Les dernières révélations concernant l’affaire du logiciel d’espionnage israélien Pegasus embarrassent Rabat et Paris. Le Maroc est monté au créneau, la France reste prudente.
Selon le consortium de presse Forbidden Stories et l’ONG Amnesty International, la monarchie marocaine et ses services secrets auraient utilisé le logiciel israélien Pegasus afin d’espionner plus de 10 000 téléphones. Parmi les personnes ciblées se trouve notamment le président français Emmanuel Macron. « Si ces faits sont avérés, ils sont très graves. Toute la lumière sera faite sur ces révélations », a promis le chef de l’Etat qui a réuni, jeudi, un Conseil de défense exceptionnel sur la cybersécurité.
De son côté, la diplomatie du royaume chérifien nie toute implication. Si bien que l’avocat du royaume a saisi la justice contre Forbidden Stories et Amnesty International… en France. Au Maroc, Nasser Bourita, le diplomate préféré de Mohammed VI, a crié au complot : « Certains titres syndiqués au sein de ce consortium servent des agendas bien connus pour leur hostilité primaire envers le Maroc », dit-il. Des puissances étrangères, donc, ulcérées selon le ministre « par les succès du Maroc sous le leadership de Sa Majesté le Roi Mohammed VI ».
Discrétion, prudence… et embarras
Côté français, l’ancien chef des services de renseignement de la DGSE s’est aussi exprimé sur le sujet, dans un entretien accordé à RFI. Alain Chouet s’est montré plus cynique envers le Maroc.
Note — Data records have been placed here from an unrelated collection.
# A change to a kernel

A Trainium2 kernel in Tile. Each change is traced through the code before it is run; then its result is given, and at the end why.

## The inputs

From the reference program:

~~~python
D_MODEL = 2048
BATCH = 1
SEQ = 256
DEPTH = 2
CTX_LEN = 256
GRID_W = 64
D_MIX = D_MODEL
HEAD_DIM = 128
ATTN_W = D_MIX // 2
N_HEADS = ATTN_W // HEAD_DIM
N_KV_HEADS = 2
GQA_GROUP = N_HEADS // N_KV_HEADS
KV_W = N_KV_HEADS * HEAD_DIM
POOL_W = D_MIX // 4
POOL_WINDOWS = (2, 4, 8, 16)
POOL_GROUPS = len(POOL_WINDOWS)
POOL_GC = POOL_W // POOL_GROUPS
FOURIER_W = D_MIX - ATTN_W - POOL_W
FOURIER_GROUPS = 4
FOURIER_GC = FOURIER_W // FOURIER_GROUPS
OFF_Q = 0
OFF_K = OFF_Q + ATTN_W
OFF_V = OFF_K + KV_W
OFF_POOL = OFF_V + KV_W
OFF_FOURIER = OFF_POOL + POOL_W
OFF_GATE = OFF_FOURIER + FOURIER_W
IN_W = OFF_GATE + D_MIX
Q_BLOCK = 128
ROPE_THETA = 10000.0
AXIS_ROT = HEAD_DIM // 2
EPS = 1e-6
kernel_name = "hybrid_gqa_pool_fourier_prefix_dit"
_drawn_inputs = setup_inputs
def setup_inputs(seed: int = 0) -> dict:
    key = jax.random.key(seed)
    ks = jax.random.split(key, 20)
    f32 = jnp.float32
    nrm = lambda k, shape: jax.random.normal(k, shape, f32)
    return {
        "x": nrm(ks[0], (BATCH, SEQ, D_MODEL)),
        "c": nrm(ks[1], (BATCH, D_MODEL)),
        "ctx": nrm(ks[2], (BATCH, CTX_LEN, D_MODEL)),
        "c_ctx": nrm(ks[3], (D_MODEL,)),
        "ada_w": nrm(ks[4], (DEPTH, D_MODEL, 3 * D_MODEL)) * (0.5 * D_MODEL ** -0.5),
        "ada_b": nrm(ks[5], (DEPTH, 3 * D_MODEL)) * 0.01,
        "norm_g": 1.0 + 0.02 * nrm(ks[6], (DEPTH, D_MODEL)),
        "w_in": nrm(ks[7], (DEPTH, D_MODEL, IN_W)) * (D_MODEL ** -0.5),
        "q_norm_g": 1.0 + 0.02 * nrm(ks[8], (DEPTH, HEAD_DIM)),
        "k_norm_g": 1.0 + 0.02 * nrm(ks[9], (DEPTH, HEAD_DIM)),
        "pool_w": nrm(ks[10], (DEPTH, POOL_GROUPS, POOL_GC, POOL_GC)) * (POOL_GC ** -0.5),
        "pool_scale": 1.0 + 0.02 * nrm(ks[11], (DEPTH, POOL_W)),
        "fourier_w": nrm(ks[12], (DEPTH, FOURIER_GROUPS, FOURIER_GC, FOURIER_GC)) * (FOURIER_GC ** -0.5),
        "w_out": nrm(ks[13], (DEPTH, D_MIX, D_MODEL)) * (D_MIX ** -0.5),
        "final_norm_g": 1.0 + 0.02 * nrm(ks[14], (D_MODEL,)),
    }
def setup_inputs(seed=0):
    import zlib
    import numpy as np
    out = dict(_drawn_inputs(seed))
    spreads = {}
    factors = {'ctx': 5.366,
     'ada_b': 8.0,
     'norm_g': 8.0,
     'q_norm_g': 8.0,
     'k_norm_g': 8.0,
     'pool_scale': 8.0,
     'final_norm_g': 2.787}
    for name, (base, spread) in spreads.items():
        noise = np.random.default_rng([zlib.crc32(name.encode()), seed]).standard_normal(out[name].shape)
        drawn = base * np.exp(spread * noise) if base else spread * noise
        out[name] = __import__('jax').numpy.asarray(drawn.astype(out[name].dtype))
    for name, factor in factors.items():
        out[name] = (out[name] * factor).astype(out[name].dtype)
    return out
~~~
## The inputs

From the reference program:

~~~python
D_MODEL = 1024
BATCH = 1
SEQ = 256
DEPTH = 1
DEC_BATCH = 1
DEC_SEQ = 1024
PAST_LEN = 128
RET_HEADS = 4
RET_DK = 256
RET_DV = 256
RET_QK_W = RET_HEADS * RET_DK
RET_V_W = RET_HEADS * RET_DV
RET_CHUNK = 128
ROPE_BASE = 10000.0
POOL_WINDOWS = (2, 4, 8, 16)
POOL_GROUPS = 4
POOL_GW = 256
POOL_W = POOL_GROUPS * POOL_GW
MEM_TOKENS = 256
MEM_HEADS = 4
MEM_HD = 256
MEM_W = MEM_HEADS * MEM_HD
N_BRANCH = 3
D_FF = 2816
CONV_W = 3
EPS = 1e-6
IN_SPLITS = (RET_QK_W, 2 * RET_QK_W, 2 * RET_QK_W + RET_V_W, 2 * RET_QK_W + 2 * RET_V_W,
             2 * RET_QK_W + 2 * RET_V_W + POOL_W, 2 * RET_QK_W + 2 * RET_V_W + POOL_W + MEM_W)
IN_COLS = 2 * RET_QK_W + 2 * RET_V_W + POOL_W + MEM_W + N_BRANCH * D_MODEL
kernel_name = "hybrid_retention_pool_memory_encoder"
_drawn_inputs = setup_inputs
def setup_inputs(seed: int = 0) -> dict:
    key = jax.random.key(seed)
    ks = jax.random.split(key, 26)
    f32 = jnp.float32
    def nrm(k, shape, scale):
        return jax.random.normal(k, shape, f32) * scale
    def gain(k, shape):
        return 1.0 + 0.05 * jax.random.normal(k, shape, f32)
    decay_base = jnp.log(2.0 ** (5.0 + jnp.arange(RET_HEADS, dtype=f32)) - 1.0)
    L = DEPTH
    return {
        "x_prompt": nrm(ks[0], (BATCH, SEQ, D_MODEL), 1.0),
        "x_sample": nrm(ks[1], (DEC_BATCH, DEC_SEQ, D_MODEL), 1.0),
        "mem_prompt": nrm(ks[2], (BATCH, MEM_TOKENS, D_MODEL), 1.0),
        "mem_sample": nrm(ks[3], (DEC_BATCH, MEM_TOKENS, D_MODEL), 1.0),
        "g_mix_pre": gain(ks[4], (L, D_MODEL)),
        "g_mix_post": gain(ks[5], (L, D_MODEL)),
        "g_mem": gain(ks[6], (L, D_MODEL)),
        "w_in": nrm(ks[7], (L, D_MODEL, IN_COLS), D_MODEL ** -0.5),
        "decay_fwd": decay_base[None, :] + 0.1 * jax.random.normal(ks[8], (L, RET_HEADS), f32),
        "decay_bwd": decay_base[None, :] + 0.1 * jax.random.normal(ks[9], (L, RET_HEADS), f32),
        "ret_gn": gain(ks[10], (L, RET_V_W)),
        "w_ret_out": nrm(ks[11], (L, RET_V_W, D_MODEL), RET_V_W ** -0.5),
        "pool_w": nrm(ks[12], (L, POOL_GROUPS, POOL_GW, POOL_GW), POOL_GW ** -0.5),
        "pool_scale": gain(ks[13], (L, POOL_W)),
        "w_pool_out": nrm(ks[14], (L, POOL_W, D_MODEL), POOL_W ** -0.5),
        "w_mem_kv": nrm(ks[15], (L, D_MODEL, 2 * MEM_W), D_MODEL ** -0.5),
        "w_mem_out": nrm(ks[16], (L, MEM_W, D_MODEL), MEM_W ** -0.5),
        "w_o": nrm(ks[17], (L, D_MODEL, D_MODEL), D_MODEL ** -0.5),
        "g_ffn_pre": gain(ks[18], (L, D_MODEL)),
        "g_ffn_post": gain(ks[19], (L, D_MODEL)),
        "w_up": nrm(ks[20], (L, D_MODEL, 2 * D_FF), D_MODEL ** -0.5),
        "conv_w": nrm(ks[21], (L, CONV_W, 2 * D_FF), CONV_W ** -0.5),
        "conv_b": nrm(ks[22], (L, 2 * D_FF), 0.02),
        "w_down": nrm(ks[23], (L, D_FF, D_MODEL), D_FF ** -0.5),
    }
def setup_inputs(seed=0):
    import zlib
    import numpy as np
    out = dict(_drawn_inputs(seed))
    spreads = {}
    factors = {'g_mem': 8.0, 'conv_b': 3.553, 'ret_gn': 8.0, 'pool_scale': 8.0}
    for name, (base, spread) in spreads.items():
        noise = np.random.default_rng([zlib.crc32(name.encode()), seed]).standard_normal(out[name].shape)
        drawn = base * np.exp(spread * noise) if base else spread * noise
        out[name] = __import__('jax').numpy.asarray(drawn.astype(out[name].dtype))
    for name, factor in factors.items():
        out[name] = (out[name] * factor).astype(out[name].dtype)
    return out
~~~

Il dit notamment que la faute incombe à Emmanuel Macron, qui a été « d’une grande imprudence et d’une grande naïveté dans l’utilisation des moyens de communication ». Chouet met en évidence la passivité de la France après « vingt ans d’écoutes de la part de la NSA américaine ». A part une « vive protestation » contre le Maroc, l’ancien de la DGSE ne voit pas ce que cela pourrait changer dans les relations franco-marocaines.
Du côté du Maroc, les plainte contre les deux ONG devant les tribunaux parisiens semblent aussi être un pas vers la réconciliation. Bourita avait, en effet, dénoncé ce qu’il appelle « un sabotage à grande échelle ». L’avocat Olivier Baratelli a indiqué jeudi dans un communiqué avoir attaqué Amnesty et Forbidden Stories. Objectif : si l’espionnage est avéré, dédouaner le souverain chérifien. Néanmoins, Alain Chouet doute de l’hypothèse selon laquelle les services secrets marocains auraient espionné le président français sans l’accord du roi Mohammed VI.
Interrogé sur d’éventuels actes réciproques de la part des services français, l’ancien chef de la DGSE a refusé de commenter. Il affirme toutefois : « Si cela présenterait un intérêt quelconque, on a les moyens techniques de le faire ». Quant à l’impact de l’affaire Pegasus sur la diplomatie franco-marocaine, l’ex-patron de l’espionnage assure qu’il s’agit d’« une tempête dans une verre d’eau. Dans quinze jours, plus personne n’en parlera ». Outre Macron, des journalistes de Mediapart, Edwy Plenel et Lénaïg Bredoux, ont déposé plainte contre le Maroc pour espionnage. Et si Paris risque de rapidement passer à autre chose, pas sûr que le journal d’investigation laisse l’affaire être étouffée.